The Union Recorder

Local News

March 21, 2008

Teacher sex reports not new

Officials heard rumors of alleged sex with students for years

Baldwin County Schools administrators heard rumors of alleged sexual relationships between students and a high school teacher for several years, Superintendent Gene Trammell said Friday.

Marketing teacher Alison Diane Ivey, 28, is accused of sexually assaulting a 17-year-old high school student, and investigators have said more victims could surface before the case is closed.

Trammell said officials received phone calls telling administrators about alleged sexual relationships between Ivey and students, but they could do nothing about it.

“Over the years, we’ve received anonymous phone calls, but you can’t do anything with anonymous phone calls,” Trammell said. “We called the Georgia Professional Standards Commission each time, and they said to us that until we get someone to go on record, there’s not much we can do.”

The commission is now conducting an investigation into the felony charges Ivey faces and should complete and deliver its findings in a timely fashion, Trammell said.

“They’ll do a quick investigation, and if they determine that there is substantive proof, they’ll come to us with a recommendation,” the superintendent said.

The Baldwin County Board of Education will look to the commission for guidance in making a decision, because the commission determines whether Ivey can keep her teaching license, Trammell said.

Trammell, who ends a 12-year tenure as Baldwin County Schools System superintendent on June 30, noted that Ivey’s arrest is the first incident of alleged sexual contact between a student and teacher since he took the reins of the county’s public school system in 1996.

Meanwhile, Ivey remains free on a $25,000 property bond following a felony charge of sexual assault stemming from an alleged sexual relationship with a Baldwin High School student. Her father signed the bond, which included several special conditions, Ocmulgee Judicial Circuit District Attorney Fred Bright said.

“She is not to go on the Baldwin High School campus, [she can have] no direct or indirect contact with Baldwin High students, and no direct or indirect contact with six named students at Baldwin High School,” Bright said.

Bright did not release the names of those six students.

The Georgia Bureau of Investigation and Milledgeville Police Department partnered in the ongoing investigation of the teacher.

Ivey is on paid professional leave from Baldwin County Schools pending the outcome of the investigation.

Ivey’s mother is Judy Ivey, chairwoman of Baldwin County Board of Education. Her board seat is up for re-election this fall, though she has not publicly announced plans to seek another term. She has served on the school board for nearly 12 years.

Calls placed to the chairwoman’s home seeking comment on Friday were not returned.

Parents, Trammell said, have called Baldwin High since the story got out that Ivey was arrested Thursday afternoon, and that they’re concerned.

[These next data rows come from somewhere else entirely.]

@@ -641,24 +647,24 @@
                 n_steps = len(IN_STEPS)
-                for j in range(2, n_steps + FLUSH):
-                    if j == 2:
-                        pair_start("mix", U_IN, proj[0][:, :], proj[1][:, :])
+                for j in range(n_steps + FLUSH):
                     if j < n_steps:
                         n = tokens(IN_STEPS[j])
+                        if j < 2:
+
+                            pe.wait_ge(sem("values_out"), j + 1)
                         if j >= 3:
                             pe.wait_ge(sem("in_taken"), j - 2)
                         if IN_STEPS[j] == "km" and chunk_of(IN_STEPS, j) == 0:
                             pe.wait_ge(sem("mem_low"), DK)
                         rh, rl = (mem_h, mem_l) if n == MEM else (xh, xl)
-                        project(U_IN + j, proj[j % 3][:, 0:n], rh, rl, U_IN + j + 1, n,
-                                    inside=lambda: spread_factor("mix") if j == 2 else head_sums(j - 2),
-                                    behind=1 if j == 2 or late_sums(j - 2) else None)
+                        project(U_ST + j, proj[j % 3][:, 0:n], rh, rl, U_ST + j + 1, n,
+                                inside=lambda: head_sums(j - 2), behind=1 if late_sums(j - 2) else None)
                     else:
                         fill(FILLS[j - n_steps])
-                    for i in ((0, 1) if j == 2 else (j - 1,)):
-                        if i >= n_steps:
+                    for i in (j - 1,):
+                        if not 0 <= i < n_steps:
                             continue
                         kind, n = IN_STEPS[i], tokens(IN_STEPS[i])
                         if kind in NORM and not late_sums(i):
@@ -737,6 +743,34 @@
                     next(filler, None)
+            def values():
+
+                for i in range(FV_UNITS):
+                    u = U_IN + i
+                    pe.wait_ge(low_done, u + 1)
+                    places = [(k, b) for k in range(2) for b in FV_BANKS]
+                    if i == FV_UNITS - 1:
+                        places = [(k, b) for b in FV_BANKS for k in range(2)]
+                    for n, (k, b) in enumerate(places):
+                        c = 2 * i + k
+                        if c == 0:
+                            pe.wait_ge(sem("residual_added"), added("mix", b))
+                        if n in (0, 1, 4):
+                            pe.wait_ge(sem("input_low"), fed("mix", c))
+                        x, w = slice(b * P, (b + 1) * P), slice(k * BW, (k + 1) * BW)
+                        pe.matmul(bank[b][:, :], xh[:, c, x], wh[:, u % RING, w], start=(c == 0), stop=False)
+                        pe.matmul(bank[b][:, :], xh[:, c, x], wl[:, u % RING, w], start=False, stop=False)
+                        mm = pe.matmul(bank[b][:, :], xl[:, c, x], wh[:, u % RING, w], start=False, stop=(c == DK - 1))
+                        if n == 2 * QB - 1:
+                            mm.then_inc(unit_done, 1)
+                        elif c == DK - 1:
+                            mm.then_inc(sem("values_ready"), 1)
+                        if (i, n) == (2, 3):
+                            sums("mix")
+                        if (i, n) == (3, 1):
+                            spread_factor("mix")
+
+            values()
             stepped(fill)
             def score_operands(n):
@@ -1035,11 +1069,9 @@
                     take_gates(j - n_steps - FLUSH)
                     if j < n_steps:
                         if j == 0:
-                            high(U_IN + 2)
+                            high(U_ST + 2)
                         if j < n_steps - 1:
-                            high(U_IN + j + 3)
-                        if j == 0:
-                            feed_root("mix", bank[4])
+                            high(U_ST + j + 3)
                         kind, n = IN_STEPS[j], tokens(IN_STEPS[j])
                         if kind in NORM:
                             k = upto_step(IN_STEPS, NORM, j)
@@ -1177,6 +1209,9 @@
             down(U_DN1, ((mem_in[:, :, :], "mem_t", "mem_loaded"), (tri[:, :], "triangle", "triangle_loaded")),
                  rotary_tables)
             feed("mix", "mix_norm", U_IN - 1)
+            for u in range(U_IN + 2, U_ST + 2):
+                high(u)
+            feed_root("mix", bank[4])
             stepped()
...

“We’re monitoring things. We’re watching the situation like a hawk, and there’s probably not a safer place in Georgia than Baldwin High School right now,” Trammell said. “We’ve sent out a phone call to all parents informing them and simply telling them that this allegedly has occurred and that we’ve taken all necessary steps.”

Guidance counselors made themselves available to students Friday as part of Baldwin High’s response to the situation.

Baldwin County Sheriff’s deputies patrolled the halls following a serious fight that ensued at the school early Friday morning, Baldwin County Sheriff Bill Massee said.

“We sent two deputies who were scheduled to work traffic patrol to Baldwin High to assist the resource officer in keeping the students in order,” Massee said.

Massee could not confirm whether the fights had anything to do with the investigation into the teacher.

Ivey resigned from her teaching job effective at the beginning of next school year, saying she was moving away from Milledgeville, Trammell said Thursday afternoon. She did not resign as a result of her arrest, he said.

Ivey has been the school’s marketing teacher since July 2005 when she earned her teaching certificate. Prior to earning her certificate, Ivey worked in the schools system as a paraprofessional doing public relations work.



Union-Recorder Staff Writer Hannah Marney contributed to this story.